Kenji Mizoguchi’s art-house staple Ugetsu (1953) is the film after Akira Kurosawa’s Rashomon (1950) that most introduced western audiences to Japanese cinema. It’s easy to see why, since this relatively simple film presents a wholly accessible story that is, nonetheless, unlike just about anything coming out of the West at the time. On its most basic level, Ugetsu is a ghost story—actually a two-ghost story—but done in a manner that has little to do with Hollywood chillers. In fact, the only thing remotely like it in Hollywood fare is the Val Lewton-produced Curse of the Cat People (1944), and that’s not unreasonable, because the Lewton films almost certainly influenced the lake sequence in Ugetsu.
The film follows the fortunes of two brothers—the farmer/potter Genjuro (Masayuki Mori) and his somewhat goofy helper Tobei (Sakae Ozawa)—and their much put-upon wives—Miyagi (Kinuyo Tanaka) and Ohama (Mitsuto Miko). The action takes place at a time of civil war, an event that the brothers seem to virtually ignore in favor of their own self-centered pursuits. Genjuro is obsessed (increasingly so) with making money by selling his pottery in the neighboring larger towns, while Tobei has outsized dreams of becoming a samurai.

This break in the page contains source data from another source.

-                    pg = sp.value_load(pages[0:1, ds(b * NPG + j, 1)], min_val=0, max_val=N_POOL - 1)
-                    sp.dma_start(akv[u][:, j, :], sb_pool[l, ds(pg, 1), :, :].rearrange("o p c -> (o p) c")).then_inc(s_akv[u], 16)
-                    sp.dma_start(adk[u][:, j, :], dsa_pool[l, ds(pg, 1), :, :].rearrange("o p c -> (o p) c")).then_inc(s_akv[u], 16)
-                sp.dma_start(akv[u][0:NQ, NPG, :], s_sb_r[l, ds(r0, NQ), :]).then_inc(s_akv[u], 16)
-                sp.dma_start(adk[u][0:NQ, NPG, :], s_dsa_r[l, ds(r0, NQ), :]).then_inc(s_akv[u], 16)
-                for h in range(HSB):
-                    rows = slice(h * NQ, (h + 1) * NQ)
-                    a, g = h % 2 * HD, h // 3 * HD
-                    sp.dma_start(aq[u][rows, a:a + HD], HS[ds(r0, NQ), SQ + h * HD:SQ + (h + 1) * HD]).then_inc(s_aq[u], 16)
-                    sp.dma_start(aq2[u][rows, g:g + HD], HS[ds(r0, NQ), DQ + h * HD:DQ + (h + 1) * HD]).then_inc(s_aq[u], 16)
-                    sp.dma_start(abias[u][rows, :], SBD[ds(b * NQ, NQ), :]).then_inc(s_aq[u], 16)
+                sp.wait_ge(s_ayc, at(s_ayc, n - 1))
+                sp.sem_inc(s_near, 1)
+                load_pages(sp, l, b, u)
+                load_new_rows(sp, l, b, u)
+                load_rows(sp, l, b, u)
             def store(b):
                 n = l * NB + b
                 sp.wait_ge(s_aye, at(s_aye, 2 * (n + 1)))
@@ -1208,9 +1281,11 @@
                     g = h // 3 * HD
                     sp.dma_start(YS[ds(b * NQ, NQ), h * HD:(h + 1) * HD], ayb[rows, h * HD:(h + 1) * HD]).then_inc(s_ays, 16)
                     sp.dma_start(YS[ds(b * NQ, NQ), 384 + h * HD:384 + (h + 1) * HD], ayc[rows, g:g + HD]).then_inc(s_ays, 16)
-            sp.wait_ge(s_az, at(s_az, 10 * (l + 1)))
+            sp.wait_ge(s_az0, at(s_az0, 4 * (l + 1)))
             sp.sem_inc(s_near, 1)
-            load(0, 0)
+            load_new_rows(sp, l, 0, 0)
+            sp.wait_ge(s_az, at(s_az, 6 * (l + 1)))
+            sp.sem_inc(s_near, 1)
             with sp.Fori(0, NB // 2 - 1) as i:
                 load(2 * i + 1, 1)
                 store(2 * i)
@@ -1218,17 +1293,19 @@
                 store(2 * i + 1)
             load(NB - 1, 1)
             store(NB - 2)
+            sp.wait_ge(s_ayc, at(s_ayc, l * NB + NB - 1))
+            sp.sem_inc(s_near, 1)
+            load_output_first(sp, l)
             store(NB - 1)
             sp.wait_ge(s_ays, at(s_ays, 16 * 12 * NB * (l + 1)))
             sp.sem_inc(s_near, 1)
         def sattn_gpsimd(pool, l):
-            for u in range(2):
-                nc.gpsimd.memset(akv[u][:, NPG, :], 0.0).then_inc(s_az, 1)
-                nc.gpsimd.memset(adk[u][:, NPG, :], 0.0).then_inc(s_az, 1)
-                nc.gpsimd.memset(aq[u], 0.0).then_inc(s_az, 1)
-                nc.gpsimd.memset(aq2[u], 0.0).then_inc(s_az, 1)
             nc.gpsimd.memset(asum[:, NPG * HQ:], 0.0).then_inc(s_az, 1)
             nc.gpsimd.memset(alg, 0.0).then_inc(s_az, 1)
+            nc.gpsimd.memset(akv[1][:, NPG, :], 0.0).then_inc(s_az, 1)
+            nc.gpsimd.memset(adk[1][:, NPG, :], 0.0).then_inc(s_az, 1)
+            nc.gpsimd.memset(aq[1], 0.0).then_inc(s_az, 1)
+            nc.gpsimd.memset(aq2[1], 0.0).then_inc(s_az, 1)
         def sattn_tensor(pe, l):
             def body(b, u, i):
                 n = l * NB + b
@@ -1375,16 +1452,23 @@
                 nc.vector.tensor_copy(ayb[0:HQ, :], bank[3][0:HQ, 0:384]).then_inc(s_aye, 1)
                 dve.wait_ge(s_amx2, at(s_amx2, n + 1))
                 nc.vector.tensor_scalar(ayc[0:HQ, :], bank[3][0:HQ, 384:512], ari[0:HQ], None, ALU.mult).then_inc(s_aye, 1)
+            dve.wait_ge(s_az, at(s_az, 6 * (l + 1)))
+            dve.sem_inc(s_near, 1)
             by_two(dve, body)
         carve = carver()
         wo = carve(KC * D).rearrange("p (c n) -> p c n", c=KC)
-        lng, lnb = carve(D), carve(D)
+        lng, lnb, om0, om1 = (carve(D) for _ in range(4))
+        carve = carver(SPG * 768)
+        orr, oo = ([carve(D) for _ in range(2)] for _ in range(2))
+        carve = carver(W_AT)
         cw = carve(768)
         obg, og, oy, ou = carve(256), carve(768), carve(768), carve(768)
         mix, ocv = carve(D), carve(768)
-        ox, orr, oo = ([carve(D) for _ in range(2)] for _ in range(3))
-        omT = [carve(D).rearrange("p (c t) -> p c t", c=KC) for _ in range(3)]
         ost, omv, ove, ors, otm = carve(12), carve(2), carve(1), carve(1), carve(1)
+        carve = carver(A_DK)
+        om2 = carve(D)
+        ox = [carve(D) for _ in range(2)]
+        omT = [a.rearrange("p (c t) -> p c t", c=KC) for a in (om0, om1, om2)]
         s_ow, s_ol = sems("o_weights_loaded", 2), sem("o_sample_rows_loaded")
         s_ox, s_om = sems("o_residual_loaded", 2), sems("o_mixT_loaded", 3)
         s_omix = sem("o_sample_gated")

Their wives are rightly skeptical of both pursuits, which does nothing to prevent either man from doing exactly what he wants—actions that come home to roost on the wives.
Very subtle in its plotting, Ugetsu slips into the realm of ghost story almost without the viewer realizing it. Genjuro—immediately following a fantasy (heralded by music that becomes important) in which he imagines Miyagi choosing a piece of expensive fabric he’s considering buying her—is drawn to a strange noble woman, Lady Wasaka (Machiko Kyo), who entices him to her ancestral home and proceeds to seduce him. The strangeness of the film lies in the fact that we realize that the woman is a ghost and that her whole world is held together by illusion—yet we are not actually told this until Genjuro himself discovers it. Somehow—and I’m not sure how, except that nothing seems quite real—we just know it.
At the same time, Tobei—almost inadvertently—achieves his aim of becoming a samurai, not completely realizing that he’s actually the butt of a joke by the samurai lord who bestows the honor on him. However, his glory is short-lived when he finds that his deserted wife has become a high-priced geisha.
Both men find their dreams dashed and return to their old lives in chastened form, but there’s been a heavy price, which Genjuro (remember the music that introduced his fantasy) doesn’t understand the full impact of till the very end.
This is a strange, mystical, almost wispy film with an undercurrent that’s hard to completely define. Its theme is clearly that the women in the story are more rational and in tune with reality than the men. Yet, what is the point? That’s difficult to say, because the women are the ones who suffer the most. The two men learn their lesson, but it’s more the women who pay the price for their eventual enlightenment. It is perhaps this ambiguity of theme that keeps Ugetsu fascinating all these years later.